El ataque de Israel y los Estados Unidos a Irán, causante de la muerte no solo de su líder espiritual Alí Jameneí sino también de su población civil, es un nuevo eslabón (no sabemos de cuántos más) de la etapa de retroceso civilizatorio más profundo desde el fin de la Segunda Guerra Mundial en 1945.

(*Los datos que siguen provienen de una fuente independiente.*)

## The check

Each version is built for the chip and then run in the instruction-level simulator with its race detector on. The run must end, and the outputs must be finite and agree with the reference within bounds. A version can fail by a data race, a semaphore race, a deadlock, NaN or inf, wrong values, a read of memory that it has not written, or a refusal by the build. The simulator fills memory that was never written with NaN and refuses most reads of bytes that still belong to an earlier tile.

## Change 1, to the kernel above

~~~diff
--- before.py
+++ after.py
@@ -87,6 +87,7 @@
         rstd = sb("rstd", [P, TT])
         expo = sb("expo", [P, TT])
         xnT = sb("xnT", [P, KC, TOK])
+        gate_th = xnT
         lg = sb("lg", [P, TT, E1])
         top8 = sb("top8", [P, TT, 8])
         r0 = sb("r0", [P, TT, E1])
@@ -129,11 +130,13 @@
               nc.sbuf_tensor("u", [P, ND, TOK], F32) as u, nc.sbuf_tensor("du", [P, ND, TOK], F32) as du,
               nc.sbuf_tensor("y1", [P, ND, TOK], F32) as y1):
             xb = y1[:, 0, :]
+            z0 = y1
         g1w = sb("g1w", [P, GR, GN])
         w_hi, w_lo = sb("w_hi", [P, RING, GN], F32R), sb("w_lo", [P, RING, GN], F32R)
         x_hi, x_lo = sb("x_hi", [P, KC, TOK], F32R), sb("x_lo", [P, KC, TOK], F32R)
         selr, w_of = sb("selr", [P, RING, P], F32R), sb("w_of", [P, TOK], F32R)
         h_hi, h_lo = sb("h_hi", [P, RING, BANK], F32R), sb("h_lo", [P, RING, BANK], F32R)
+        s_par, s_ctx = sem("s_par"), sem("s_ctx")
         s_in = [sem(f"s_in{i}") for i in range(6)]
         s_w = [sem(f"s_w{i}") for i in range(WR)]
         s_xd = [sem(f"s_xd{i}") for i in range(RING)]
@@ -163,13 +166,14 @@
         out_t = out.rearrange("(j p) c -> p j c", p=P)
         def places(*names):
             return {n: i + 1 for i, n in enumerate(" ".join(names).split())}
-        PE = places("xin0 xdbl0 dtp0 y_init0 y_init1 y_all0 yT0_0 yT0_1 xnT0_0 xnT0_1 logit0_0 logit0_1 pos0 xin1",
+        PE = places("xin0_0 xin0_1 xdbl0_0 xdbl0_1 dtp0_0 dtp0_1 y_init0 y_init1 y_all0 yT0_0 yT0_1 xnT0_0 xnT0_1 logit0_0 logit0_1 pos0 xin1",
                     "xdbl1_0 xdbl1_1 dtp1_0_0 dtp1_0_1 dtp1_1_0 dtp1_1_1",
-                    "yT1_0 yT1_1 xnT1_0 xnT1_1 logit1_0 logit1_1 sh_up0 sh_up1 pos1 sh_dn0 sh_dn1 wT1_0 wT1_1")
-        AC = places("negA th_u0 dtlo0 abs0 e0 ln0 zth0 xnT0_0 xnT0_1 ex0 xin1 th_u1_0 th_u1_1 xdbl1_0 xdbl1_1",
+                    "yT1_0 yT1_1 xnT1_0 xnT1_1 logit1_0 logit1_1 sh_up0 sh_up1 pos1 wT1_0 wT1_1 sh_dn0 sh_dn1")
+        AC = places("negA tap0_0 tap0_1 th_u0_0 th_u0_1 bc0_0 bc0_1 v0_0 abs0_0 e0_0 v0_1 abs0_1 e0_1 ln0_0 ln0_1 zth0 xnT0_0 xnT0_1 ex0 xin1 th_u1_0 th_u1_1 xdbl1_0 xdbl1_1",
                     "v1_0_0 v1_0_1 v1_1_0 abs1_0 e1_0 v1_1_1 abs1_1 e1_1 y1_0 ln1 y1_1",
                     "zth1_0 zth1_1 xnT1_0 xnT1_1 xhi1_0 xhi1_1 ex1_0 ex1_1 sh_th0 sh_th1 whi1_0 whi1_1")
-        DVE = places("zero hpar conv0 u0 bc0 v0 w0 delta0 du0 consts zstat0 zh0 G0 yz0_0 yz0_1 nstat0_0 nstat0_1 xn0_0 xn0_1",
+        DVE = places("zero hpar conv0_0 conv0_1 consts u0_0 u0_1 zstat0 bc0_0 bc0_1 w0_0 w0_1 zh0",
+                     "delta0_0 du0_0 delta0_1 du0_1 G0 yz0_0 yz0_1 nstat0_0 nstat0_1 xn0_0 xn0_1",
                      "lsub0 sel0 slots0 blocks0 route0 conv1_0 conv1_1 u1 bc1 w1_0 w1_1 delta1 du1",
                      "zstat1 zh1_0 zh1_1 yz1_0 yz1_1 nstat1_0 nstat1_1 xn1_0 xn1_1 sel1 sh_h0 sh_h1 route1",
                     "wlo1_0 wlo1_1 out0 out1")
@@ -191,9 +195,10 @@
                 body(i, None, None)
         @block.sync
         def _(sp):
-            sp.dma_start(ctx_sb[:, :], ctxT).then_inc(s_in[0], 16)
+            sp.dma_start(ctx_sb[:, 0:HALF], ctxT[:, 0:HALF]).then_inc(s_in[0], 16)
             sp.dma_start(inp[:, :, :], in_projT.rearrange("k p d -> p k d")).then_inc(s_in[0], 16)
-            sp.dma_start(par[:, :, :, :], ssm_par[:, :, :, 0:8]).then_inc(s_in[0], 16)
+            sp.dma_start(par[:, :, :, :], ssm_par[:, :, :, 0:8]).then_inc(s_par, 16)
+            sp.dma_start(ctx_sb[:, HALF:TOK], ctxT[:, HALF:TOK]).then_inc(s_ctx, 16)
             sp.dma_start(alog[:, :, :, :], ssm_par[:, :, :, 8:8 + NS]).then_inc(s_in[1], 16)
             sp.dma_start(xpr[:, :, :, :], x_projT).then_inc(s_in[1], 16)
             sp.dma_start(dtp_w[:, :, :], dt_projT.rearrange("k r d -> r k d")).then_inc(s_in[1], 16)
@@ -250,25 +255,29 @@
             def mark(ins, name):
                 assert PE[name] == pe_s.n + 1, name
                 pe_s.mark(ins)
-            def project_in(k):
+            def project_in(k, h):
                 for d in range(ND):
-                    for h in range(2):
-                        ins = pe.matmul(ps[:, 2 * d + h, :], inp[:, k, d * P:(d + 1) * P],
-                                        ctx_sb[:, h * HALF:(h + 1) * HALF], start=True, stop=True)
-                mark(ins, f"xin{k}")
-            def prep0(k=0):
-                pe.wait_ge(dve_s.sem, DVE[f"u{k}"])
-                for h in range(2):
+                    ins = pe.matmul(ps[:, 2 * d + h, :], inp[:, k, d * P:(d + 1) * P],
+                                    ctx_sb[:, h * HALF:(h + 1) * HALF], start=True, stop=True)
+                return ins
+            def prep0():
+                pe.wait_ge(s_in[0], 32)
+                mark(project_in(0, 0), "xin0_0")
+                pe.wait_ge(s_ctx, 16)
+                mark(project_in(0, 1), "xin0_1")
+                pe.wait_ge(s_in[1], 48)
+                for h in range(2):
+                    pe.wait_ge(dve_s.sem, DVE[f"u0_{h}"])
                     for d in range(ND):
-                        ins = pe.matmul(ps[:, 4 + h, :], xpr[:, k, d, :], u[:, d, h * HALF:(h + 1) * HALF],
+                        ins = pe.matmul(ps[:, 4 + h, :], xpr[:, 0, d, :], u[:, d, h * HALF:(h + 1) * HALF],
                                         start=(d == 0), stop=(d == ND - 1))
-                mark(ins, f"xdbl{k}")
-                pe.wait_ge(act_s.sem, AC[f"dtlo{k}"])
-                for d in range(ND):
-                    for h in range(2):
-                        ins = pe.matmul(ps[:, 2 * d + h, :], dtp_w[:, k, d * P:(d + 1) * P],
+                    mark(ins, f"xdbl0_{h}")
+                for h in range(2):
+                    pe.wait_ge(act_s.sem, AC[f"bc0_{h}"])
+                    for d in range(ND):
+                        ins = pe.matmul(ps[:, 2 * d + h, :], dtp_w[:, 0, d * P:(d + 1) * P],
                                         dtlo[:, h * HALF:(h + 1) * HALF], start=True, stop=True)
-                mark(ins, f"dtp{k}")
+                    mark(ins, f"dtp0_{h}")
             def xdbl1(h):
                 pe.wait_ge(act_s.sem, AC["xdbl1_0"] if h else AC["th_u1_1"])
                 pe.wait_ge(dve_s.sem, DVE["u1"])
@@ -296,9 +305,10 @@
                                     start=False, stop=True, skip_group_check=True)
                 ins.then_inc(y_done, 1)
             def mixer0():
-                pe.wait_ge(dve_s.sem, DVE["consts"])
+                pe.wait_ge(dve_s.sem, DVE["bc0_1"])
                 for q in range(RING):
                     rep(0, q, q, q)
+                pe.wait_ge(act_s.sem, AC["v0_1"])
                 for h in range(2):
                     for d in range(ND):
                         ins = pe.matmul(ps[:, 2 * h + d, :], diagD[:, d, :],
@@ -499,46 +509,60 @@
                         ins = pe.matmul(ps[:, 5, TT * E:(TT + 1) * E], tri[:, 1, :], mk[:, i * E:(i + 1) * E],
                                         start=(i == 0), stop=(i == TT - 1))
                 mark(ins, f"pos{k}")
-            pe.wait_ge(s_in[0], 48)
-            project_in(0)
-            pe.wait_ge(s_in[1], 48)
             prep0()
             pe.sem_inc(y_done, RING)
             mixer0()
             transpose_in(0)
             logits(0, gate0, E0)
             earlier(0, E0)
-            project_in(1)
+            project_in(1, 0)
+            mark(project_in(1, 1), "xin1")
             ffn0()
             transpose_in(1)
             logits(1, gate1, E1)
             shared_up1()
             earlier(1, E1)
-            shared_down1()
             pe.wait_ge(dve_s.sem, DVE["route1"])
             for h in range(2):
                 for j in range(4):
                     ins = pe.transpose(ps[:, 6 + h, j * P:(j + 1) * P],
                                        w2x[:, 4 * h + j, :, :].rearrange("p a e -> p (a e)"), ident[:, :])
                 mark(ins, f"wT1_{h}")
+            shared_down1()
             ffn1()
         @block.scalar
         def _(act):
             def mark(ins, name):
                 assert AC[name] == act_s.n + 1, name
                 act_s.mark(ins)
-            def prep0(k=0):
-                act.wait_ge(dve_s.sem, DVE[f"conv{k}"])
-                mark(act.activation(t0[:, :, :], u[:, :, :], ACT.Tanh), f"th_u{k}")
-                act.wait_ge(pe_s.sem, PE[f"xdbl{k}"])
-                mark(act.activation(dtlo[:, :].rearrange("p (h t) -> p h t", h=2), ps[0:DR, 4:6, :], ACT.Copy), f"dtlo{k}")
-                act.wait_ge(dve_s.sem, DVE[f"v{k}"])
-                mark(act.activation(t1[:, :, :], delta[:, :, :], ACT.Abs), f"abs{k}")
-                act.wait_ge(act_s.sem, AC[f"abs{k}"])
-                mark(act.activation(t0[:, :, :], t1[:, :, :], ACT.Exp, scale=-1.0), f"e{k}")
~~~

El derecho internacional ha muerto. El derecho, al menos el derecho que conocimos, ha muerto. Es el paroxismo. El poder militar no se ciñe a ninguna ley, la fuerza oprime sin que el oprimido tenga ningún recurso donde ampararse. O, tal vez, el único recurso sea la resistencia comunitaria y organizada de la porción de la Humanidad para la cual la vida de las personas solo es sostenible en el marco de la solidaridad, el respeto, la dignidad. Y que esa porción de la Humanidad que cree en la igualdad como valor y reniega de la brutalidad, del racismo y del supremacismo, siga siendo mayoritaria y sea capaz de hacerse oír.

En este marco general internacional surge otro gran dilema: para algunos ya no sirve la palabra. El gobierno de los Estados Unidos había reconocido avances en su negociación con Irán sobre el enriquecimiento de uranio, y estaba prevista una nueva reunión en Viena, cuando irrumpieron los bombardeos a Teherán. ¿Qué previsibilidad se puede otorgar a una negociación pacífica y diplomática si al mismo tiempo la parte más poderosa inicia un ataque militar al más alto nivel? ¿Cómo se puede seguir viviendo en el mundo si ese es el ejemplo que instala la potencia que pretende erigirse en su líder absoluto? Reitero: solo si la porción de la Humanidad que procura la solución pacífica de las controversias es capaz de erigir un nuevo paradigma de civilización.

 

Mirada sistémica: multilateralismo y multipolaridad

Algunos argumentan que el gobierno de Israel obligó a los Estados Unidos, incluso se habló de que la inteligencia israelí contaba con material reservado que compromete a Trump debido a su relación con el megamillonario y delincuente sexual Jeffrey Epstein. Sea eso verdad o no, no se trata de la presión de un país sobre otro, sino de hasta dónde nos ha llevado el sistema neoliberal que gobierna al mundo desde hace más de cuatro décadas.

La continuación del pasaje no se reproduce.